Once the browser subagent was running real sessions, traces showed it failing in repeatable ways: clicking empty upvote arrows, timing out on elements addressed by position, declaring success after a login redirect, inventing placeholder values for fields it could not read. I built an eval suite of roughly two dozen browser tasks scored on five axes (correctness, recovery, hallucination, latency, tool-use shape) and ran it against every patch.

The backend fixes split across the prompt and the runtime. Rewriting the subagent's prompt around snapshot-first interaction and visible-text element naming, then raising its step budget from 25 to 50, cleared the visible failure modes. A subtler one lived in the Pydantic-translation layer between the extension's tool schemas and the agent framework: it had been silently injecting empty defaults the model never sent, which broke the extension's Zod validation on every call. Handing the schemas through directly deleted both the layer and the failure mode.

On the frontend, the biggest win was an ergonomics problem dressed up as a perf problem. The single verb the model used to fill text inputs did double duty: a flag controlled replace versus append, but the agent had no clean way to signal intent and kept cycling through fallbacks. Splitting it into two verbs deleted the ambiguity, and swapping the focus path from three simulated mouse events to a direct focus call cut a fill from about 5,000ms to 40ms. The suite went from missing several cases to passing all of them; the worst case dropped from over a hundred seconds to under seventy.

The chat product

The frontend began as a tiny SPA I used to exercise the backend, and slowly turned into the actual product surface. I scaffolded the React app first with the architectural pieces I knew I would need: Zustand stores, an API client with tenant and user headers, a feature-folder layout, settings pages, a command palette, conversation search, responsive sidebar behaviour, and a small feature-flag system. Once that frame was in place, I started iterating on the chat surface itself.
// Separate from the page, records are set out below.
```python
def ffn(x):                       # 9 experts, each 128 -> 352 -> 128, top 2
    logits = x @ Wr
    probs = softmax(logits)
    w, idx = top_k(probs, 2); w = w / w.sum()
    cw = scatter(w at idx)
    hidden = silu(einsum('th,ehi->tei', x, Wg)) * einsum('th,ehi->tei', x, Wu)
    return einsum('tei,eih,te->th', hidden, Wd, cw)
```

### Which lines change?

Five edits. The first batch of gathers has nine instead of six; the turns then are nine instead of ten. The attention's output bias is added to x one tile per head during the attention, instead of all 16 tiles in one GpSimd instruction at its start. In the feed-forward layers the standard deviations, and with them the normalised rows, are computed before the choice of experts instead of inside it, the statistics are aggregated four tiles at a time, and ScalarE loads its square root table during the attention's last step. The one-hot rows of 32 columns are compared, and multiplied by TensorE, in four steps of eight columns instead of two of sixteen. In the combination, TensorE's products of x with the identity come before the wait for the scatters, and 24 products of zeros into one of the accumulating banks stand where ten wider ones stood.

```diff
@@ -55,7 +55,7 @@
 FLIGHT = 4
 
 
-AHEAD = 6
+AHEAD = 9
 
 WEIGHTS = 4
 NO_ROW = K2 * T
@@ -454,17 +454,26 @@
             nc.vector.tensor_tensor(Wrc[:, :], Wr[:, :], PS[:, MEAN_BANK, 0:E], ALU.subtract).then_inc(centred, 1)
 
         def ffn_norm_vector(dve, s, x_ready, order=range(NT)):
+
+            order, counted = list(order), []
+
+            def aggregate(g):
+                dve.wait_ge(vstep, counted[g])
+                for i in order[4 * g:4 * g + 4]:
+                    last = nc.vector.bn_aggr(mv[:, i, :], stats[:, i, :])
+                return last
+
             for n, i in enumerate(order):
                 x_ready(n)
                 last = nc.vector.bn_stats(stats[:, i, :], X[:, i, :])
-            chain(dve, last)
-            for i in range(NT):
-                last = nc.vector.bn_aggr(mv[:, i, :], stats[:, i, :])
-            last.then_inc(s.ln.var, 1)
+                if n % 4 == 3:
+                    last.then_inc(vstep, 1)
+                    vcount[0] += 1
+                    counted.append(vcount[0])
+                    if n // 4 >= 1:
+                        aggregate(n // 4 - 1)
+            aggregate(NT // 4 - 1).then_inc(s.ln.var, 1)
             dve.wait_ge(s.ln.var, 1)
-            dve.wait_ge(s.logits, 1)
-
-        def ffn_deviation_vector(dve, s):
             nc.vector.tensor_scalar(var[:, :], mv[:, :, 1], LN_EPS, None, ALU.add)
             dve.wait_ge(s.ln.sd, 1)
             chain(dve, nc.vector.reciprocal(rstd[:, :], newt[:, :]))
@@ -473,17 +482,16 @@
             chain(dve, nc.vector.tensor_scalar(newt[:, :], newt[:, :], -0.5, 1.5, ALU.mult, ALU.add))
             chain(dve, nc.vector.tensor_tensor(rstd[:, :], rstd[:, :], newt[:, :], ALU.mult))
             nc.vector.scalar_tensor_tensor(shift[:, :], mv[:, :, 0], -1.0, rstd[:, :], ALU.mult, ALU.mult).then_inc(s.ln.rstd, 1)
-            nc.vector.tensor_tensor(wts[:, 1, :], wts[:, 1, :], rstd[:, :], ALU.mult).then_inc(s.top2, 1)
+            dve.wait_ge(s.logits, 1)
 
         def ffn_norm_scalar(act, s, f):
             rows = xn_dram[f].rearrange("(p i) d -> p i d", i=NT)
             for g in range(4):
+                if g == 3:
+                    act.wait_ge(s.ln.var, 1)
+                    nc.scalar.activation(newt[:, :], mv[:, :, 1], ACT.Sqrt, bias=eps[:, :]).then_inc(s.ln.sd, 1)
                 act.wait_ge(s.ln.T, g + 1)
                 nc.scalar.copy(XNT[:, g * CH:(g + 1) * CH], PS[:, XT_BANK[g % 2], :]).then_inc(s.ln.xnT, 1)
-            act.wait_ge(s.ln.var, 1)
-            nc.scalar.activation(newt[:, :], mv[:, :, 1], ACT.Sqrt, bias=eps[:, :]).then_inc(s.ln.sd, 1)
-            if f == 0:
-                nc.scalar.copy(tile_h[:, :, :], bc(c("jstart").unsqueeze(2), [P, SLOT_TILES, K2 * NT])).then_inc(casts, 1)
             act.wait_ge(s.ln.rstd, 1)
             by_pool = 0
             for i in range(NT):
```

Most of the chat polish lives in the composer: keyboard shortcuts, prompt suggestions, attachment chips, a slash menu, inline tab mentions with favicons, queued sends, and a stop control that maps cleanly onto the streaming-abort protocol. Markdown and Streamdown render the assistant's text; tool indicators and parallel-tool views render its actions. The smaller details, like focus handling, auto-scroll, mobile layout, and long-text overflow, are what make the surface feel finished.

Automation visibility was its own thread of work. I added a CDP session indicator and a glowing frame around the controlled tab so users could see when the agent was actually driving their browser. The frame started as plain CSS, but it felt too quiet next to the rest of the UI, so I rebuilt it as a WebGL pulsing-border shader.

Quality, security, and performance

Validating the system grew into its own track of work as the surface area expanded. I added tests around domain and use-case behaviour, search repositories, streaming, and the agent services themselves, and treated the WebSocket and API-key paths as real security boundaries: request-scoped ownership checks, a one-time ticket for the relay, narrow tool schemas, and a clear separation between user-injected provider keys and internal config.

Performance came in passes as the system grew. The streaming pipeline alone needed LLM-instance caching to avoid reconnect churn, RAF-batched store updates to keep React from re-rendering on every token, and stream coalescing so multi-tool turns render in a stable order. Memoisation and render cleanup in the message list closed the rest of the gap.

What's next

Looking back across the four months, the part I am most proud of is that the system is still growable. A handful of next steps have not shipped yet: context compaction through middleware, generative UI for tool output, agent skills, MCP integration, and a sandbox layer for tools that need stronger isolation. Each one slots into a seam I left open by design, rather than forcing a rewrite.